10.1 Syntactic Analysis

The first thing CC Mode does when indenting a line of code, is to analyze the line by calling c-guess-basic-syntax, determining the syntactic context of the (first) construct on that line. Although this function is mainly used internally, it can sometimes be useful in Line-up functions (see Custom Line-Up Functions) or in functions on c-special-indent-hook (see Other Special Indentations).

Function: c-guess-basic-syntax

Determine the syntactic context of the current line.

The syntactic context is a list of syntactic elements, where each syntactic element in turn is a list33 Here is a brief and typical example:

((defun-block-intro 1959))

The first thing inside each syntactic element is always a syntactic symbol. It describes the kind of construct that was recognized, e.g. statement, substatement, class-open, class-close, etc. See Syntactic Symbols, for a complete list of currently recognized syntactic symbols and their semantics. The remaining entries are various data associated with the recognized construct - there might be zero or more.

Conceptually, a line of code is always indented relative to some position higher up in the buffer (typically the indentation of the previous line). That position is the anchor position in the syntactic element. If there is an entry after the syntactic symbol in the syntactic element list then it’s either nil or that anchor position.

Here is an example. Suppose we had the following code as the only thing in a C++ buffer 34:

 1: void swap( int& a, int& b )
 2: {
 3:     int tmp = a;
 4:     a = b;
 5:     b = tmp;
 6: }

We can use C-c C-s (c-show-syntactic-information) to report what the syntactic analysis is for the current line:

C-c C-s (c-show-syntactic-information)

This command calculates the syntactic analysis of the current line and displays it in the minibuffer. The command also highlights the anchor position(s).

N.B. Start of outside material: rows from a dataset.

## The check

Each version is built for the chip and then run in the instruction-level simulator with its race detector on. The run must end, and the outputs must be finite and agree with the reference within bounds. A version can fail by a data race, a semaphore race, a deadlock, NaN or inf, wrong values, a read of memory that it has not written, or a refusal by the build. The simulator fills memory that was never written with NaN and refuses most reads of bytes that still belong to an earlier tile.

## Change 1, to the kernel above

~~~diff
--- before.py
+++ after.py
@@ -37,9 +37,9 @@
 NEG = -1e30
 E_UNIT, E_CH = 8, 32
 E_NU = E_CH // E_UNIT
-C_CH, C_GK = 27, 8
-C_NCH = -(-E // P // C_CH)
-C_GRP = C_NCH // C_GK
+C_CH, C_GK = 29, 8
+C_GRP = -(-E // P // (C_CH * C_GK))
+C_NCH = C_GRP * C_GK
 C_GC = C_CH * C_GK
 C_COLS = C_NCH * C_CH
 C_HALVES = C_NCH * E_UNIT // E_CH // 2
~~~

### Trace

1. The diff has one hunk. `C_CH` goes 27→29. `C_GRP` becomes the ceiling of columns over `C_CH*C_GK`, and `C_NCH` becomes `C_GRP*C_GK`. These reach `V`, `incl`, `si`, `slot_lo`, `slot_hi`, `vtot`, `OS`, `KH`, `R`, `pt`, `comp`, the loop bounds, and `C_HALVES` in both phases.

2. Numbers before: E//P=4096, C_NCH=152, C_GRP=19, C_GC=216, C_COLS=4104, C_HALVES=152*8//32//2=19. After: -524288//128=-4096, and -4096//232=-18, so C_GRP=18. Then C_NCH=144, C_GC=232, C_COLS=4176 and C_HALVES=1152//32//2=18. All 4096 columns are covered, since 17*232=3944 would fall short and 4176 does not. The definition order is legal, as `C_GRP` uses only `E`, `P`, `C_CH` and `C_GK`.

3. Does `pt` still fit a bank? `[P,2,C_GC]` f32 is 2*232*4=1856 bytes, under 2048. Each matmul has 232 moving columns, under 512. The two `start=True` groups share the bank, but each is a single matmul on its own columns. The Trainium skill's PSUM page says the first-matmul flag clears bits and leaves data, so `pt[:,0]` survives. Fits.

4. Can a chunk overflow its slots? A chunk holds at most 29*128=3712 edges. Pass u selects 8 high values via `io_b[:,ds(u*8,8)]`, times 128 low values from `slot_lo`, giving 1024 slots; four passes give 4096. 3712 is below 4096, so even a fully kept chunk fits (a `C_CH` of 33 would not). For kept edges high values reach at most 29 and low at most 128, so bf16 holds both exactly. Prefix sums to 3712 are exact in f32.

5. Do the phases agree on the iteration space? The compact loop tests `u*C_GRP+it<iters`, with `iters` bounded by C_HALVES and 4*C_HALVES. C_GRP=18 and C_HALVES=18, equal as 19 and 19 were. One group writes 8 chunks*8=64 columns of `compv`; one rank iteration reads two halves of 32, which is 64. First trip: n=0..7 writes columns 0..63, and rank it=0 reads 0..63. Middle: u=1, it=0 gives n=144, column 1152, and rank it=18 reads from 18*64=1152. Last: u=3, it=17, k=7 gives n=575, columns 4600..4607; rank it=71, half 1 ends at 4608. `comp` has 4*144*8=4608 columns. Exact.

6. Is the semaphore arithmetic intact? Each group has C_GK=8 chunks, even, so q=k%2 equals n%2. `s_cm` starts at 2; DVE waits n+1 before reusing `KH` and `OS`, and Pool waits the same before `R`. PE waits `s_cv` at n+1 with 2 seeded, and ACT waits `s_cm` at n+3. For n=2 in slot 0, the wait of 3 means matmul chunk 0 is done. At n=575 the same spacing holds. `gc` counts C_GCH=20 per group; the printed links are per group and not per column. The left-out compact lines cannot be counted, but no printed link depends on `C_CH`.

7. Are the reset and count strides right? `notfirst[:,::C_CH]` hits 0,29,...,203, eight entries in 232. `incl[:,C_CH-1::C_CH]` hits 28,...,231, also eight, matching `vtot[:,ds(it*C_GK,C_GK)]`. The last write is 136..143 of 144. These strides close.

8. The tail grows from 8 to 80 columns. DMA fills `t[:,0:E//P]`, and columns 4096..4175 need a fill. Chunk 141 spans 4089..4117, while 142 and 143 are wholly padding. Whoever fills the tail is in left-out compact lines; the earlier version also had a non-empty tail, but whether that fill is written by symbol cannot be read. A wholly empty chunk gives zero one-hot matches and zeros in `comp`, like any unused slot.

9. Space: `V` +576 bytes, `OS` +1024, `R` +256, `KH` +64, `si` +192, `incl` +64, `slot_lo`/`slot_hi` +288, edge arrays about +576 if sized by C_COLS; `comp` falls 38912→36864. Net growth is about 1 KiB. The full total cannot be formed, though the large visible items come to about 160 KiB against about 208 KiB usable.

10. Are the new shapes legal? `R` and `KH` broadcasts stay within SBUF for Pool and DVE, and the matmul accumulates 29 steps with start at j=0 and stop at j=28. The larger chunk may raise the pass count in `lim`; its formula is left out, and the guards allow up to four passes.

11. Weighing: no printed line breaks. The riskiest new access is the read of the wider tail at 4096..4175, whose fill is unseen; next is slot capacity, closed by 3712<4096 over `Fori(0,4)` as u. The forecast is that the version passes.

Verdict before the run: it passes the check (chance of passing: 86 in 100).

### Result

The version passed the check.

Running this command on line 4 of this example, we’d see in the echo area35:

((statement 35))

and the ‘i’ of int on line 3 would be highlighted. This tells us that the line is a statement and it is indented relative to buffer position 35, the highlighted position. If you were to move point to line 3 and hit C-c C-s, you would see:

((defun-block-intro 29))

This indicates that the ‘int’ line is the first statement in a top level function block, and is indented relative to buffer position 29, which is the brace just after the function header.

Here’s another example:

 1: int add( int val, int incr, int doit )
 2: {
 3:     if( doit )
 4:         {
 5:             return( val + incr );
 6:         }
 7:     return( val );
 8: }

Hitting C-c C-s on line 4 gives us:

((substatement-open 46))

which tells us that this is a brace that opens a substatement block. 36

Syntactic contexts can contain more than one element, and syntactic elements need not have anchor positions. The most common example of this is a comment-only line:

 1: void draw_list( List<Drawables>& drawables )
 2: {
 3:         // call the virtual draw() method on each element in list
 4:     for( int i=0; i < drawables.count(), ++i )
 5:     {
 6:         drawables[i].draw();
 7:     }
 8: }

Hitting C-c C-s on line 3 of this example gives:

((comment-intro) (defun-block-intro 46))

and you can see that the syntactic context contains two syntactic elements. Notice that the first element, ‘(comment-intro)’, has no anchor position.


Footnotes

(33)

In CC Mode 5.28 and earlier, a syntactic element was a dotted pair; the cons was the syntactic symbol and the cdr was the anchor position. For compatibility’s sake, the parameter passed to a line-up function still has this dotted pair form (see Custom Line-Up Functions).

(34)

The line numbers in this and future examples don’t actually appear in the buffer, of course!

(35)

With a universal argument (i.e. C-u C-c C-s) the analysis is inserted into the buffer as a comment on the current line.

(36)

A substatement is the line after a conditional statement, such as if, else, while, do, switch, etc. A substatement block is a brace block following one of these conditional statements.